А здесь, на этом поле, как быстро разрушаются стены, железные колеса топчут мохнатых пауков и в плодородной глине вызревают новые семена.

— Встань, Авак, становится свежо…


Его имя было Сэт, и так как отец его недавно умер, его звали по имени матери Ерануи: сын Еран-Сэт, или же Сэт-Ерани.

Был ли он высок или низок, обладал ли он тонким или густым голосом, играл ли он на свирели, любил ли какую-нибудь девушку и отдыхал ли он, подобно нам, как раз под этой чинарой, когда возвращался с полей, раскинутых по берегу Аракса, — всего этого не поведал мне мой товарищ Авак или, быть может, и рассказал, но в моей памяти от времени стерлись подробности этого рассказа. И теперь, когда я пишу о том, кого никогда не видел, я со слов Авака помню только то, что он был лучшим сеятелем деревни.

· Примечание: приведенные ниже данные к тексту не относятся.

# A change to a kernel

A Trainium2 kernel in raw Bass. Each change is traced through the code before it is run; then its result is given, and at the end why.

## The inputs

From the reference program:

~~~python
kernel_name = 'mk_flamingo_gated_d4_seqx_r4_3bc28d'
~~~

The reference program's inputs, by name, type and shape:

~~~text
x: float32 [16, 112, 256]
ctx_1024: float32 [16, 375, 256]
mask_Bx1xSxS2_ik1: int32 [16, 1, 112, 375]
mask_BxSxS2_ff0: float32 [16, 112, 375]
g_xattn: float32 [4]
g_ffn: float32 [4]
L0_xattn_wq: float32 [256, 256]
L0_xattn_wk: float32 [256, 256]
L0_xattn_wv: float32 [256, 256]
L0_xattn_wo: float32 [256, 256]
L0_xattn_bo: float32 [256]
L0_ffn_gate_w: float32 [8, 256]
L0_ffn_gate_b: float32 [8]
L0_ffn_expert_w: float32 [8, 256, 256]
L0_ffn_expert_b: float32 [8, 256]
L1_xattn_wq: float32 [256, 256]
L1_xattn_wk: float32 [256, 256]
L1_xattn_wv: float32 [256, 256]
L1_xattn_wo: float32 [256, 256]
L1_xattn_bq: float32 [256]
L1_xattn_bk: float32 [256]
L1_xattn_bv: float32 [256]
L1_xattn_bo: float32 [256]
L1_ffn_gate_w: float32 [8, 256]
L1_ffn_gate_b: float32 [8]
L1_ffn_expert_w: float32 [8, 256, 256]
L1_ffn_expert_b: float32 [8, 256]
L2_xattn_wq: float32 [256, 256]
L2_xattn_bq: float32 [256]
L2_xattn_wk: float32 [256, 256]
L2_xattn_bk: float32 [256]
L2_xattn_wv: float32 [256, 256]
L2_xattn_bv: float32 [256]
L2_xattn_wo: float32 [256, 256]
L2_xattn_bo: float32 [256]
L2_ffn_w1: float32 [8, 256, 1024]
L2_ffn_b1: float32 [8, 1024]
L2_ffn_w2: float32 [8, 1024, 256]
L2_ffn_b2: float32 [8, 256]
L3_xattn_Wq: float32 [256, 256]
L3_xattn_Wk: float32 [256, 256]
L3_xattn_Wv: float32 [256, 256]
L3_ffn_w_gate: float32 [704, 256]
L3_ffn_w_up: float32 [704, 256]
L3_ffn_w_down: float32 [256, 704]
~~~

В этих краях Араке весною выходит из своих берегов. Быстрые воды разносят по обширной равнине ил, и прибрежные заросли камыша превращаются в зеленые островки. Сеятель бросает семена, когда уходят воды и на земле оседает влажный ил. Он разувается, засучивает штаны до самых колен и, подвесив к шее деревянное лукошко, идет, покачиваясь, мерными шагами. Идет и разбрасывает полными пригоршнями тяжелые семена, сверкающие на солнце, как стая воробышков, и потом быстро падающие на землю.

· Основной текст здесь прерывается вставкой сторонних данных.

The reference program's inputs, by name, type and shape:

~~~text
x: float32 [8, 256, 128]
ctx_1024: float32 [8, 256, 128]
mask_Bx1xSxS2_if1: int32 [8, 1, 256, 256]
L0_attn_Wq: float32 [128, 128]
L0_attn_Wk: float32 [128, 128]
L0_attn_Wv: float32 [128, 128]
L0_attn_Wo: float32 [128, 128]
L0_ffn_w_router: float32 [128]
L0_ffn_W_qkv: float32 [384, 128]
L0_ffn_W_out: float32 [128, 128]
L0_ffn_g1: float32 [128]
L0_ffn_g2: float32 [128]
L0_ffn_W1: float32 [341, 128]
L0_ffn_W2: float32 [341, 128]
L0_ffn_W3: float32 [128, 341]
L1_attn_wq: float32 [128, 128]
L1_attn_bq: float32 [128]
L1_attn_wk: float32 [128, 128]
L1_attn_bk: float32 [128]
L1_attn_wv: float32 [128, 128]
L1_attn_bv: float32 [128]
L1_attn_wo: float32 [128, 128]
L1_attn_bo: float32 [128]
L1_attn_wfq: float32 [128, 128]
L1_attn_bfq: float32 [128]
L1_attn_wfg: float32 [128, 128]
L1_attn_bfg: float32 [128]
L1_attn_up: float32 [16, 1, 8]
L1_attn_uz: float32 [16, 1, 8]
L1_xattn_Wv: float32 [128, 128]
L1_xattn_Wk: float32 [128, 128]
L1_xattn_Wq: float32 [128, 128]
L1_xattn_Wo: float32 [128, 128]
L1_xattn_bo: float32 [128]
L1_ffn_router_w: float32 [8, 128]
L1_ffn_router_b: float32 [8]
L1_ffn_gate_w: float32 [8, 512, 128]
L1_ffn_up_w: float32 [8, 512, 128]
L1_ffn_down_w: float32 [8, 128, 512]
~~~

Вот таким именно сеятелем был Сэт, работник земли. Была у него мать, старенький домик, два тополя, и на верхушке одного из них каждой весною обновлял гнездо знакомый аист, принося с собою для старой Вран весеннюю радость, как приносили радость другие аисты для прочих домов деревни.



Когда аист переставал охотиться на лягушек в илистой земле, это означало, что воды Аракса уже ушли и Сэту пора взять лукошко и начать сеять семена, а его матери — приниматься за копание грядок. Впрочем, половину этих грядок портили соседские куры, а иа грядке с луком отдыхал ее собственный кот.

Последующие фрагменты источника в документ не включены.